Poor sleep and breast cancer
Breast cancer patients who had poor sleep and frequent snoring before their cancer diagnosis appear to have lower survival rates, a new study published in the journal Sleep finds.
The study, which was not designed to prove cause-and-effect, included more than 18,000 cancer patients whose progress was tracked in the Women’s Health Initiative study.
Researchers led by Amanda Phipps, an assistant professor of epidemiology at the University of Washington in Seattle, found that women who slept 6 hours or less per night and were frequent snorers had more than twice the odds of a poor prognosis compared to women with neither of those factors.

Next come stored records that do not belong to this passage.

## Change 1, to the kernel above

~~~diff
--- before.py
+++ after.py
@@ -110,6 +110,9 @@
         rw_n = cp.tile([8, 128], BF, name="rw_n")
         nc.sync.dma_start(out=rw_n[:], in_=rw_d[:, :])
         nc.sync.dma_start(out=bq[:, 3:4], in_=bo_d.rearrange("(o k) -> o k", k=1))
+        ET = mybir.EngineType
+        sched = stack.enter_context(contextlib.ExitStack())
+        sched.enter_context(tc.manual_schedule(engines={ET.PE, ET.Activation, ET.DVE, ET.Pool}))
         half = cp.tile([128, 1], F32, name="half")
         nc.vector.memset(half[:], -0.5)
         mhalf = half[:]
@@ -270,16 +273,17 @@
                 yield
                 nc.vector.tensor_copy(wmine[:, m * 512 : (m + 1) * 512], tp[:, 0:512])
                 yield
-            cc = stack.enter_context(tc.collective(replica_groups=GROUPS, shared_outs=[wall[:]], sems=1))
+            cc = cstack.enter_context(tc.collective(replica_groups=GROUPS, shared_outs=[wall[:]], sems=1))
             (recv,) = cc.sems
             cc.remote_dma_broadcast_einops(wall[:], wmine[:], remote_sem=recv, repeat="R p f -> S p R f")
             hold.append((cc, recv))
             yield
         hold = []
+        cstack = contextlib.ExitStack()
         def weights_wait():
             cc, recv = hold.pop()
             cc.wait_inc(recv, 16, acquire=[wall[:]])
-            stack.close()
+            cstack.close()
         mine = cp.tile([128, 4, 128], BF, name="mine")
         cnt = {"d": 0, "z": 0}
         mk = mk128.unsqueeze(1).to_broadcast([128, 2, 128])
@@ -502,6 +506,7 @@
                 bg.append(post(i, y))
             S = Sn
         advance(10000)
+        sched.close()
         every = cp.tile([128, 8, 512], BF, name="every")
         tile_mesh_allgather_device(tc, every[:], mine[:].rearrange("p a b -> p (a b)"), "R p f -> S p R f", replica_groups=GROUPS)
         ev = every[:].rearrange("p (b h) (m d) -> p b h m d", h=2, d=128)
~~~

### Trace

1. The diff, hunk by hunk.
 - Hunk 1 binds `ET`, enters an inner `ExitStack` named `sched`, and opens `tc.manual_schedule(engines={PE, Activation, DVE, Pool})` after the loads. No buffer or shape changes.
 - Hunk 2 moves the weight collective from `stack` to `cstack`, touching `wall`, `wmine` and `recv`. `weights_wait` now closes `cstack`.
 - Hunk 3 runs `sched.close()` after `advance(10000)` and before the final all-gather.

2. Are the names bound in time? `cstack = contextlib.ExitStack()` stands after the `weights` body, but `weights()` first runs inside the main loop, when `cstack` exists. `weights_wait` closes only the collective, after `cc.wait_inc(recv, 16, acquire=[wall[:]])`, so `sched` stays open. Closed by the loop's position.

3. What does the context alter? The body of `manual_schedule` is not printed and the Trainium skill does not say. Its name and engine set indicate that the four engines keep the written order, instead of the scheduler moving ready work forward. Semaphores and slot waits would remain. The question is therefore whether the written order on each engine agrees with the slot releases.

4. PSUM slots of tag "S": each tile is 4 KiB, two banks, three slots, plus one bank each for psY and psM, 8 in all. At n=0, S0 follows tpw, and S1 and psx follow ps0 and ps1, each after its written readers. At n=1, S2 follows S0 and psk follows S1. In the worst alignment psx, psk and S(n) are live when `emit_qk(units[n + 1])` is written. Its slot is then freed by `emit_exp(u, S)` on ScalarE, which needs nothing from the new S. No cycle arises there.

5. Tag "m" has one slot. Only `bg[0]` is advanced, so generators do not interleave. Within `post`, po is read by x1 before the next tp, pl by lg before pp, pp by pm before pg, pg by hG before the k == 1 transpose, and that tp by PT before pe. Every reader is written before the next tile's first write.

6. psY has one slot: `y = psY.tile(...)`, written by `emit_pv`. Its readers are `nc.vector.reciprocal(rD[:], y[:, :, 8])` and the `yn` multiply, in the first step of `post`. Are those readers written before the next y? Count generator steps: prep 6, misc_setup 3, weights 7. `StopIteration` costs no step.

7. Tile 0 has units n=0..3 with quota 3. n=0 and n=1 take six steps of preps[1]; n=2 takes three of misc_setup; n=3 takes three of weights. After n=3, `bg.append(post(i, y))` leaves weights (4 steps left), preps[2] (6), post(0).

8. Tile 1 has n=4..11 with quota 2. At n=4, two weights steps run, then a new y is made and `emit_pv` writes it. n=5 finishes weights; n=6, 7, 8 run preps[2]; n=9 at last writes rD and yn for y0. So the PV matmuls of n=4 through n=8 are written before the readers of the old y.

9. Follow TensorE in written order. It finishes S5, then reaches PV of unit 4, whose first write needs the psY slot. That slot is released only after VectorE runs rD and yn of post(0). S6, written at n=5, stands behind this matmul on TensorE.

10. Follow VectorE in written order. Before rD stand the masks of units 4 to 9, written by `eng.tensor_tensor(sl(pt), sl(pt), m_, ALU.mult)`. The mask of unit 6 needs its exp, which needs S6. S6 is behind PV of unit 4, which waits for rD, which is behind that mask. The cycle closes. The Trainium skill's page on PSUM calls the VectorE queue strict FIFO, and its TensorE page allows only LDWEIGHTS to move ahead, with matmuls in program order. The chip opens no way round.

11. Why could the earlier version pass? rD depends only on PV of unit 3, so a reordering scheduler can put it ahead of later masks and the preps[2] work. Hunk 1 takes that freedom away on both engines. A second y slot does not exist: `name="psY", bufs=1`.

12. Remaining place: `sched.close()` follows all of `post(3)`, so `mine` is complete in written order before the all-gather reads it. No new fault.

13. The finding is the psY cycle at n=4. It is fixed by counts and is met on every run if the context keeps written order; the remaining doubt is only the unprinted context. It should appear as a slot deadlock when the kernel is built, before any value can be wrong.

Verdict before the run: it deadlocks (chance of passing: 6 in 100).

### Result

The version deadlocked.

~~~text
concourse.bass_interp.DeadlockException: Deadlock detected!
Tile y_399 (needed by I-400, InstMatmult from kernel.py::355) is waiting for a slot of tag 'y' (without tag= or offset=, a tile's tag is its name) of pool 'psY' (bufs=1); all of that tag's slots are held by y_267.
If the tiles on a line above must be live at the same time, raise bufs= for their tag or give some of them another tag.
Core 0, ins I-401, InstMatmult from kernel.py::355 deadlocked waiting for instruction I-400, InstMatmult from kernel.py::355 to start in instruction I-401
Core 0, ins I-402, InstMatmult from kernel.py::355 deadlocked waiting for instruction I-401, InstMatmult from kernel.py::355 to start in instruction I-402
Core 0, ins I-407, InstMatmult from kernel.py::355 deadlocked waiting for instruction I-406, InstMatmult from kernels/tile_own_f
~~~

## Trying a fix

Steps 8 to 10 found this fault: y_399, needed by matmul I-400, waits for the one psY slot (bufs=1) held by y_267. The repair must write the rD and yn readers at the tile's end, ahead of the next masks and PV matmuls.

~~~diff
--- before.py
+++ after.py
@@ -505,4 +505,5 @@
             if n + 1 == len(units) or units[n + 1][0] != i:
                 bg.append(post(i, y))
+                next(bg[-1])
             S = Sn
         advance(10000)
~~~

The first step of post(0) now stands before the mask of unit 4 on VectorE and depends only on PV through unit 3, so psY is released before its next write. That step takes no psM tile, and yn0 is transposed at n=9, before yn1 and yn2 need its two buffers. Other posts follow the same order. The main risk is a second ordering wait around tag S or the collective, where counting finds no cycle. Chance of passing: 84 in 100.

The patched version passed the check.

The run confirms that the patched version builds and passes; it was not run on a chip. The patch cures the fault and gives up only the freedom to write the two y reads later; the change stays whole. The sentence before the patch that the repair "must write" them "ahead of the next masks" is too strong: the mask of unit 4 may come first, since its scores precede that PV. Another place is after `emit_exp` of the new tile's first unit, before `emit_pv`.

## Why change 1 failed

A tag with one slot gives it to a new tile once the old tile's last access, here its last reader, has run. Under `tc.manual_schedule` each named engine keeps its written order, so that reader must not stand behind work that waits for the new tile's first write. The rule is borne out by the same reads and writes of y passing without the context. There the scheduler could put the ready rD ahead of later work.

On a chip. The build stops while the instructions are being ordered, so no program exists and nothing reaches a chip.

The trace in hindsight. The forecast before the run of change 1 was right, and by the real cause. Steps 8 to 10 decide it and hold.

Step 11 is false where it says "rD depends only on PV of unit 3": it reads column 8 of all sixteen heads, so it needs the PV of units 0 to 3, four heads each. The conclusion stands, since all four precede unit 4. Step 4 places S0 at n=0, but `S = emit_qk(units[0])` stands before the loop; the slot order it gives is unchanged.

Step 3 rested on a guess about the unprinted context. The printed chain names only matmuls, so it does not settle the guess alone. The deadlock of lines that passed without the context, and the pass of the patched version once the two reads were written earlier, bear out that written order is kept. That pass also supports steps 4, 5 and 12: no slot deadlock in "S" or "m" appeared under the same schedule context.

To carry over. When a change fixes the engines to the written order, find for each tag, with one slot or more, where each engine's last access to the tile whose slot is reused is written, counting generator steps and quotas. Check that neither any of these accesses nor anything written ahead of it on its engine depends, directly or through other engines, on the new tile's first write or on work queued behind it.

A similar finding was seen for women with lung cancer, although the effect was not as large as was seen in women with breast cancer, the study authors said.
“Our results suggest that sleep duration is important for breast cancer survival, particularly in women who snore,” Phipps said in a journal news release.
Link between sleep and young children’s mental health
Researchers at the Norwegian University of Science and Technology looked at sleep patterns and the mental health of 1,000 children starting when they were toddlers.
They found that those with sleep disorders at age 4 were at increased risk for mental health problems such as anxiety and depression at age 6. They also discovered that children with mental health problems at age 4 were at increased risk for sleep disorders at age 6.
Due to the study’s design, however, it wasn’t possible for the researchers to prove that sleep problems caused mental health issues or vice versa; the researchers could only show an association between these factors.
Insomnia was the most common type of sleep disorder. Insomnia was diagnosed in nearly 17 percent of the children at age 4 and in 43 percent of them at age 6. Insomnia increased the risk of anxiety, depression and attention-deficit/hyperactivity disorder at age 4 and the risk of behavioral problems at age 6, the study authors said.